Меняла закрыл дверь на оба массивных засова и обернулся к посетителю.
— Прошу Вас меня простить, но я даже не могу себе позволить натопить печку летом, и в моей скромной лавке даже в жарком августе царит вот такой мерзкий холод, — и он аж передёрнул своими худыми, покрытыми шалью плечами.
— Полноте, ну что вы такое говорите, Давид Соломонович? — улыбнулся Алексей. — В нынешний зной за пребывание в столь благостной прохладе вам с посетителей можно было бы даже и монетку брать. По сравнению с тем, что сейчас творится на улице, у вас здесь прямо-таки сущий рай!
Меняла при его словах о монетке даже замер, как видно, прокручивая в голове только что полученную им информацию. И уже чуть позже, увидев эту ироничную улыбку и искрящиеся смехом глаза молодого русского офицера, сам же и рассмеялся:
— А-а-а, господин офицер изволит шутить, я понял! Вы уж простите меня за мою старческую глупость. Но всё равно вы, Алексей, мне подали сейчас очень интересную мысль. Ну да ладно, давайте ближе к нашему делу, — и он уселся на табурет напротив Егорова. — Если вы не против, то я покажу вам то, что я сейчас имею по нашему общему делу. И если опять же вас всё здесь устроит, то я полагаю, что мы сможем повести наш разговор дальше?
— Да, конечно, — согласился Егоров. — Я весь в нетерпении, Давид Соломонович! И со мной всё то, что и должно быть, чтобы удачно завершить нашу сделку. Надеюсь, у вас всё получилось и я не зря к вам сейчас так спешил?
— Погодите немного, вы всё сами скоро своими глазами увидите, — довольно кивнул старый меняла и хлопнул в ладоши. — Яков, Йося, Лазар, заносите!
В дальнем затемнённом углу вдруг открылась совершенно незаметная со стороны дверка, и из неё выступил с поклоном мужчина средних лет, несущий в руках тяжёлый, замотанный в ткань свёрток.
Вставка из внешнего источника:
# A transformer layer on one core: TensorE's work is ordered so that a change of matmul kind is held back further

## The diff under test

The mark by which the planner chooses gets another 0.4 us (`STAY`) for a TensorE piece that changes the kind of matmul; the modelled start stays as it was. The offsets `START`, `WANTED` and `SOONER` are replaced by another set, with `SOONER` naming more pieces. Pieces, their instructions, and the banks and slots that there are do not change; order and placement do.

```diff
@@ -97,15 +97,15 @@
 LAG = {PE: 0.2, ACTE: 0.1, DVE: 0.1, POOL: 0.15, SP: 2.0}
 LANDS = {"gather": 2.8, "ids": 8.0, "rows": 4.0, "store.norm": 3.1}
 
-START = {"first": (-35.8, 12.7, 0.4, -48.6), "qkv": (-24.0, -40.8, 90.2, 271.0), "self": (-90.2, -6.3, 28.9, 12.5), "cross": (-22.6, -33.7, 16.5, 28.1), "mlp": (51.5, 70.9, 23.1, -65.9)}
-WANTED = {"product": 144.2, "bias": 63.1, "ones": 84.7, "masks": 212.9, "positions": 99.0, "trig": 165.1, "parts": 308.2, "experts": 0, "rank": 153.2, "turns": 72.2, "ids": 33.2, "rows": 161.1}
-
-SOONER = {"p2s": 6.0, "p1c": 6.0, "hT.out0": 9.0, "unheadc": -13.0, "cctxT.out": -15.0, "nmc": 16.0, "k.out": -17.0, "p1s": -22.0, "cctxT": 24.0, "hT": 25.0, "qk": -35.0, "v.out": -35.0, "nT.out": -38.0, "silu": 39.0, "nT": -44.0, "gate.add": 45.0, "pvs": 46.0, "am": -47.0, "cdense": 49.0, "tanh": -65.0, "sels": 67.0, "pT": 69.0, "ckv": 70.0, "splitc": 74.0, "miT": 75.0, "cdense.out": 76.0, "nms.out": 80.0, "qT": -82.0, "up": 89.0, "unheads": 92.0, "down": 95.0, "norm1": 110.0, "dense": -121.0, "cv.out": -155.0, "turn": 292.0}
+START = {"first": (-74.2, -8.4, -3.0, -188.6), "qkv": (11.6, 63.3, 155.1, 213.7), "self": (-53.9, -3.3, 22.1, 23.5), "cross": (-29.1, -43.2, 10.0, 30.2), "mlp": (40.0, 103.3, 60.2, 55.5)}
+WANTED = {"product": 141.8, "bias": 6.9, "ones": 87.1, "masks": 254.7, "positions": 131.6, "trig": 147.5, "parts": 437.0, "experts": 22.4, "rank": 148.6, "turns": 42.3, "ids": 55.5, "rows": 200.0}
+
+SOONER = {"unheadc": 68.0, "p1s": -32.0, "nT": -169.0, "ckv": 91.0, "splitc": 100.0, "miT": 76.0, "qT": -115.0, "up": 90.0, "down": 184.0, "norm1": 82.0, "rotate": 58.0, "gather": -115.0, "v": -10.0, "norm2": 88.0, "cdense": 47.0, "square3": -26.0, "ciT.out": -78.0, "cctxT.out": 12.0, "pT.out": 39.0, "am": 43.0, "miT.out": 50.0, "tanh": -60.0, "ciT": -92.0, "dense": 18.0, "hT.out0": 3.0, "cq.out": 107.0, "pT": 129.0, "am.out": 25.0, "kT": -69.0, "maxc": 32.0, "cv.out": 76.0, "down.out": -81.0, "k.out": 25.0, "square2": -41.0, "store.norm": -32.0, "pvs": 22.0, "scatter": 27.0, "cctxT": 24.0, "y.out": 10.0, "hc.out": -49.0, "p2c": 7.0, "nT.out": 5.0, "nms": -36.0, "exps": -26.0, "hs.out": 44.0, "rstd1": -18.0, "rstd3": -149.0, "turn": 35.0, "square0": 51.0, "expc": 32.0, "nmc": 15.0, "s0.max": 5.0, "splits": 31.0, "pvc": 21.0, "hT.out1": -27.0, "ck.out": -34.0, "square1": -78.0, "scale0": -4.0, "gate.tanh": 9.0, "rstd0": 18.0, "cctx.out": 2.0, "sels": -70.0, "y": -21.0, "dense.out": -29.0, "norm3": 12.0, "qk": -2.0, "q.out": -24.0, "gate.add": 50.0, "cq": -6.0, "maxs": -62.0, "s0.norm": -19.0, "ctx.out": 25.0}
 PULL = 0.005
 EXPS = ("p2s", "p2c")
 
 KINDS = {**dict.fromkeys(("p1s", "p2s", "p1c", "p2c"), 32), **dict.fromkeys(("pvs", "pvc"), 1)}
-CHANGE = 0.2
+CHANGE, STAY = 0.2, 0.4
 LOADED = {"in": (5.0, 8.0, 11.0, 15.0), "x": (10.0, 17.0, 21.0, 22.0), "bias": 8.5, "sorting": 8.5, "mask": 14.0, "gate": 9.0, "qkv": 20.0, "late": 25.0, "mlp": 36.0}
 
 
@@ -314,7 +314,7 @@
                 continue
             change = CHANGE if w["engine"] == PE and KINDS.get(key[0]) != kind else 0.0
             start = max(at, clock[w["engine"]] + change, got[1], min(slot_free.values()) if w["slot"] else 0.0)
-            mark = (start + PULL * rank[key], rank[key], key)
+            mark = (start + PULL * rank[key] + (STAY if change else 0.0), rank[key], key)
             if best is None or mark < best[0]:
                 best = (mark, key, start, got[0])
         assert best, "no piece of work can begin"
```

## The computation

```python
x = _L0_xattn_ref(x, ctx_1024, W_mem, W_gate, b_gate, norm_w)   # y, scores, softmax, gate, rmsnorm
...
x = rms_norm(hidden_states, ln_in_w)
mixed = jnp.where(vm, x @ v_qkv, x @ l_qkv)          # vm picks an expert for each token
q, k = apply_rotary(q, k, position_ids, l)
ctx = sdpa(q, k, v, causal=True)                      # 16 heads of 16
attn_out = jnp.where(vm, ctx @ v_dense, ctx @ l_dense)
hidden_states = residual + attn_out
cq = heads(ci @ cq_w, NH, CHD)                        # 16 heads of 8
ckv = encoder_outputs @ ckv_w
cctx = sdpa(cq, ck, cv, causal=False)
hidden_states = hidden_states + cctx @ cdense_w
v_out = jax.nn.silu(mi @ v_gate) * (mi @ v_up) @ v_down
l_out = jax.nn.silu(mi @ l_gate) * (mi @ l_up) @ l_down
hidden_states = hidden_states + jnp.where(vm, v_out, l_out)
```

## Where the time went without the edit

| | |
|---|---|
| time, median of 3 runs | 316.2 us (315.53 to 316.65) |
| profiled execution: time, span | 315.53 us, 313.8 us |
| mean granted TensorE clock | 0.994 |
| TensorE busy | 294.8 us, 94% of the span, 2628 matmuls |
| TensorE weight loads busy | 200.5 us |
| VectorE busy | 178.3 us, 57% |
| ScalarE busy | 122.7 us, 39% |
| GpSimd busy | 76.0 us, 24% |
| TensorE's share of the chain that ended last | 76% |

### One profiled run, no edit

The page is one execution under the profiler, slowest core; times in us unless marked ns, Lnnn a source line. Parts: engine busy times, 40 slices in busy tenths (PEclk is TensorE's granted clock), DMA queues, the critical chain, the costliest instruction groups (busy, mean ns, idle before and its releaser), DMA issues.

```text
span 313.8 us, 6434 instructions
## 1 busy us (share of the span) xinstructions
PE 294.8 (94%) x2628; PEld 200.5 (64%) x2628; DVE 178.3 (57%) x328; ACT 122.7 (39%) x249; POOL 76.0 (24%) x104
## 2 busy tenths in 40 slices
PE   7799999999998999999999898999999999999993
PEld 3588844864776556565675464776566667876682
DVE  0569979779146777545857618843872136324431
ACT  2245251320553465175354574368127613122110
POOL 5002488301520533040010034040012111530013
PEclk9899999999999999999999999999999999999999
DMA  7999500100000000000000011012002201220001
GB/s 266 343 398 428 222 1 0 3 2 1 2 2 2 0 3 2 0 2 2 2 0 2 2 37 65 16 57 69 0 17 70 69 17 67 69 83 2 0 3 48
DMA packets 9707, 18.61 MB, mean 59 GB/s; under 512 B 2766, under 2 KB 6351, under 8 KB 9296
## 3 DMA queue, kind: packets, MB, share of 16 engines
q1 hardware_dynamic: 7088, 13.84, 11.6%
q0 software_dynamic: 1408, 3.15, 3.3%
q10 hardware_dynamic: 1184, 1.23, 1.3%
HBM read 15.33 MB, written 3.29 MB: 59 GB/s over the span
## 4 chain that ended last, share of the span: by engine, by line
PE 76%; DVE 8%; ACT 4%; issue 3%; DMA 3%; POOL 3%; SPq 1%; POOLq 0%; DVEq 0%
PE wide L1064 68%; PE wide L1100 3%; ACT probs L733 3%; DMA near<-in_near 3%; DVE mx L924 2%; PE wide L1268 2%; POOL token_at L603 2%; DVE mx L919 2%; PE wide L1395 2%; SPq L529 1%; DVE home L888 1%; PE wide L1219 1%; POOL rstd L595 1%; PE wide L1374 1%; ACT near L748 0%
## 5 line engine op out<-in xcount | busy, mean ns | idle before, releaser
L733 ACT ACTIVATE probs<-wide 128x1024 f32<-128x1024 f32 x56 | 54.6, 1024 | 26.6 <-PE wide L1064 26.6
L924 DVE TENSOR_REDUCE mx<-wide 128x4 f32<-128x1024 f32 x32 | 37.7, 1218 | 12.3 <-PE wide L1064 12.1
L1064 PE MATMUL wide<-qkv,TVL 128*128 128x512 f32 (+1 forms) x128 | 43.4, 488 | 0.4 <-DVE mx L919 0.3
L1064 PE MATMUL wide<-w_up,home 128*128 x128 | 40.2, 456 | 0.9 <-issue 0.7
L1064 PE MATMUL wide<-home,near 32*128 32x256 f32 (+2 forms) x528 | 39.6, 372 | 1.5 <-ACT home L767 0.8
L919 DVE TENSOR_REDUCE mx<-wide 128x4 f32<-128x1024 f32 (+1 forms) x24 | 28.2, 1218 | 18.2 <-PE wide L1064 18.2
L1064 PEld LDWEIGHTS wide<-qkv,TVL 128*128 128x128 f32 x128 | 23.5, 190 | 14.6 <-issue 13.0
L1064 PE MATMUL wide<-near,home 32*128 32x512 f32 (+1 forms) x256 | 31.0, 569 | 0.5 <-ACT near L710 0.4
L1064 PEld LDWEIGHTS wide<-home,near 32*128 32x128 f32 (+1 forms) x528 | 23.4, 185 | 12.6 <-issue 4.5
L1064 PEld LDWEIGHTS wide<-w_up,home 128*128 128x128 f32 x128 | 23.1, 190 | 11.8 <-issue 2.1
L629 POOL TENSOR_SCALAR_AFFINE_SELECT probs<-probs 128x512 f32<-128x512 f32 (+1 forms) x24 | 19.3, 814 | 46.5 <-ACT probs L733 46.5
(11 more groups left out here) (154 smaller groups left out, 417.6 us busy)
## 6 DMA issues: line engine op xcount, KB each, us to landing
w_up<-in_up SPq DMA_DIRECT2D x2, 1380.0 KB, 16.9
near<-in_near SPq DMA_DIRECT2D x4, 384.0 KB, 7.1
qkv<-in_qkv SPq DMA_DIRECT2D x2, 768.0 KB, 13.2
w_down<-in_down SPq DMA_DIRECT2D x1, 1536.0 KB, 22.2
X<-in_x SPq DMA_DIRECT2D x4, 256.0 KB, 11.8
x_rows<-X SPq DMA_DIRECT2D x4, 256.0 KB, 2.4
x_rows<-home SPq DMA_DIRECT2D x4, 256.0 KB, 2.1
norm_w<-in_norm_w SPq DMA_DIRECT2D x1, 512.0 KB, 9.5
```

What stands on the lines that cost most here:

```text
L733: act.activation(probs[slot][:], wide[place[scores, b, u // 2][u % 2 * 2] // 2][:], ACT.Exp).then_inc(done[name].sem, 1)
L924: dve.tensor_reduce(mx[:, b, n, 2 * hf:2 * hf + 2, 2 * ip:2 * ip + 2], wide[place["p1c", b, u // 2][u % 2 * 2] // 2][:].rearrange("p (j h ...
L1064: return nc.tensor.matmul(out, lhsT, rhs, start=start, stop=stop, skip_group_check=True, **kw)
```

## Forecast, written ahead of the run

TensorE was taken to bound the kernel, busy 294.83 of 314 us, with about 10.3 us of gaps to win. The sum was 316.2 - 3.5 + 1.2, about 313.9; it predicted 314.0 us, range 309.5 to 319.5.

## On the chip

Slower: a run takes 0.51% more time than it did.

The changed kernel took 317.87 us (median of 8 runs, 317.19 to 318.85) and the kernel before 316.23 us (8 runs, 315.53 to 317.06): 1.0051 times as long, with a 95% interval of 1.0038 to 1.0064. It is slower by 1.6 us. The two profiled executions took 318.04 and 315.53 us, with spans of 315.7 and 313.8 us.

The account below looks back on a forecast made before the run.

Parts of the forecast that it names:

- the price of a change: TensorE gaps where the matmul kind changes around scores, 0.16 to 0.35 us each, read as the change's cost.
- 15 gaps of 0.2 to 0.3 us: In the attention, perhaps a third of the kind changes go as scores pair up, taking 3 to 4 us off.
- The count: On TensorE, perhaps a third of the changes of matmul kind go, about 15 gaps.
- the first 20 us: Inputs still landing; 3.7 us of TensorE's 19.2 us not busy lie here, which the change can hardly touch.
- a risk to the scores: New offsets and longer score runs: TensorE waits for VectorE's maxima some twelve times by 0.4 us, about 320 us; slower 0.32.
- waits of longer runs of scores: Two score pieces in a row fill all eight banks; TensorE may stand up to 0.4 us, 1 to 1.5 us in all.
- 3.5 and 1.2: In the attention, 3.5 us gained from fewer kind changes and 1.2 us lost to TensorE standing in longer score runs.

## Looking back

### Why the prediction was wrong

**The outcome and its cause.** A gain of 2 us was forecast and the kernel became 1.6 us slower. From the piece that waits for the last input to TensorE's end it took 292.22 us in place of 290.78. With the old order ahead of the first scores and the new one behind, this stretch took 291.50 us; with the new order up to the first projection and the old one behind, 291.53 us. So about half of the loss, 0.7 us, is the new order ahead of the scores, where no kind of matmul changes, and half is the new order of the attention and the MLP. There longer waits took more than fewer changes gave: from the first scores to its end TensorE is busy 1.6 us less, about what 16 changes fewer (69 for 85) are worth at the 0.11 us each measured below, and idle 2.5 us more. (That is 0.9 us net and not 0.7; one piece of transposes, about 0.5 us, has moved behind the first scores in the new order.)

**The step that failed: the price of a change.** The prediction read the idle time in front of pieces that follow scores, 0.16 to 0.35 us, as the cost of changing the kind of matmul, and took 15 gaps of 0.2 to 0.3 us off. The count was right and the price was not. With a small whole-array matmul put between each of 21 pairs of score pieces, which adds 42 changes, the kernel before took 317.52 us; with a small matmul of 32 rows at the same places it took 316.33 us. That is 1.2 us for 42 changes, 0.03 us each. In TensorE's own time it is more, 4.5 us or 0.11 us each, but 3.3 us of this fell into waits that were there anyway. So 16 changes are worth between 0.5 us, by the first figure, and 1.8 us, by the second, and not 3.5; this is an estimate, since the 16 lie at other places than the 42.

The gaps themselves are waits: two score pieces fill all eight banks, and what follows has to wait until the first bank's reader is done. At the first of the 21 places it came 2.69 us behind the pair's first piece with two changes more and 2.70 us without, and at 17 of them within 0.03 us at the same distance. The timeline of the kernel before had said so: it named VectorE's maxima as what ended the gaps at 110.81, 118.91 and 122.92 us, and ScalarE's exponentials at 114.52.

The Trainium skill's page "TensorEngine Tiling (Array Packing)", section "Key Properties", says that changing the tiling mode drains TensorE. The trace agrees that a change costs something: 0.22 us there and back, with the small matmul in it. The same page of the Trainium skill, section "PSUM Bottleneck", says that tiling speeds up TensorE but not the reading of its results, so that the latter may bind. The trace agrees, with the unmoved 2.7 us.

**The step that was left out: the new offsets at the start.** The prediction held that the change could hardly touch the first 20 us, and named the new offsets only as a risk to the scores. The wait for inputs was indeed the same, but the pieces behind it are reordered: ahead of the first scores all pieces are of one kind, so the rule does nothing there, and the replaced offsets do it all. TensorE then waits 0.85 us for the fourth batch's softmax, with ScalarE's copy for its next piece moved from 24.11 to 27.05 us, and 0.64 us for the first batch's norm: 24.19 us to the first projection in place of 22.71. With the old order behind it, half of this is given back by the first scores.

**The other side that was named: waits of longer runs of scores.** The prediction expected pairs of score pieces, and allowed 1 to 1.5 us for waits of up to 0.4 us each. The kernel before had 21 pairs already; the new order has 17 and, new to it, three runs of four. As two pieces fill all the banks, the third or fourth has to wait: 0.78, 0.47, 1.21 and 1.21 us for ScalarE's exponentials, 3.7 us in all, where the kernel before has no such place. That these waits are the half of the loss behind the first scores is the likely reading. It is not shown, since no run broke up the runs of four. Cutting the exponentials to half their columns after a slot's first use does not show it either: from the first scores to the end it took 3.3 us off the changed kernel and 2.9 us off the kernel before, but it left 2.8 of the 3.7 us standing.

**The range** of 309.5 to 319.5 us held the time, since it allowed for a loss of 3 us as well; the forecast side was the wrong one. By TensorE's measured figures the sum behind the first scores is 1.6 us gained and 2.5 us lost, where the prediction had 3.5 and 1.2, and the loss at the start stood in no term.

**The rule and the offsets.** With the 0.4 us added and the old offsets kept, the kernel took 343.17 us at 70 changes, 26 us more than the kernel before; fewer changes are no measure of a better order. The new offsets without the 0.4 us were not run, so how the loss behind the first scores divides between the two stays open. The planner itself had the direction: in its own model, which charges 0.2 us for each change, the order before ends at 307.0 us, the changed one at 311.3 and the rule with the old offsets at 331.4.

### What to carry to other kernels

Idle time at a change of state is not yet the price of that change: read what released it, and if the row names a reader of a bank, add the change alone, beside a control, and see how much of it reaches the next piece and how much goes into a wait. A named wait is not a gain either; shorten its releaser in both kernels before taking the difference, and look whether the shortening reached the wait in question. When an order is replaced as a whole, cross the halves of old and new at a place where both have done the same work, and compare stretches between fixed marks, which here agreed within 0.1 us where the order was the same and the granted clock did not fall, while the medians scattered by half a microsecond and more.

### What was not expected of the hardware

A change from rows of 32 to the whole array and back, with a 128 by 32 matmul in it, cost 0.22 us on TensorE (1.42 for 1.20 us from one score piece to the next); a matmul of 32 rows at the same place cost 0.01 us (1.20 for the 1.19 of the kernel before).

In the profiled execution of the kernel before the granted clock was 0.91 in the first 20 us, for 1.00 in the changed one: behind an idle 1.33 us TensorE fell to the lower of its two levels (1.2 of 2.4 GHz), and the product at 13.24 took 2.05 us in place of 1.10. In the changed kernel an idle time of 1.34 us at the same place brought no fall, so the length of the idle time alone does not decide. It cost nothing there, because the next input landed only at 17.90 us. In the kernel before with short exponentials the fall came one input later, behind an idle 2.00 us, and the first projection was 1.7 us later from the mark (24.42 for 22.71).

Следом за ним вышли ещё двое, немного моложе первого, в такой же чёрной одежде и с маленькими шапочками-кипами на головах. Они, также как и старший, положили на прилавок свои звякнувшие металлом свёртки и, отступив в сторону, вежливо поклонились.
— Мои мальчики: Яков, Йося и Лазар, — представил по старшинству своих сыновей Давид Соломонович. — Самого младшенького, Бени, только сейчас здесь нет, не раньше осени мой мальчик в отчий дом вернётся. Если вдруг их отца не станет, вы всегда можете на всех них положиться как на честных и надёжных людей.
— Хорошо, Давид Соломонович, — кивнул Алексей, с улыбкой разглядывая его «мальчиков».
— Ну что вы встали как истуканы?! Йоська, быстро неси тот свёрток с синей галочкой, а ты, Лазар, бегом за тем особым кулём! Яша, разложи тут всё красиво, чтобы господину офицеру было хорошо видно! — словно заправский унтер, скомандовал меняла, и его сыновья молча бросились исполнять все указания отца.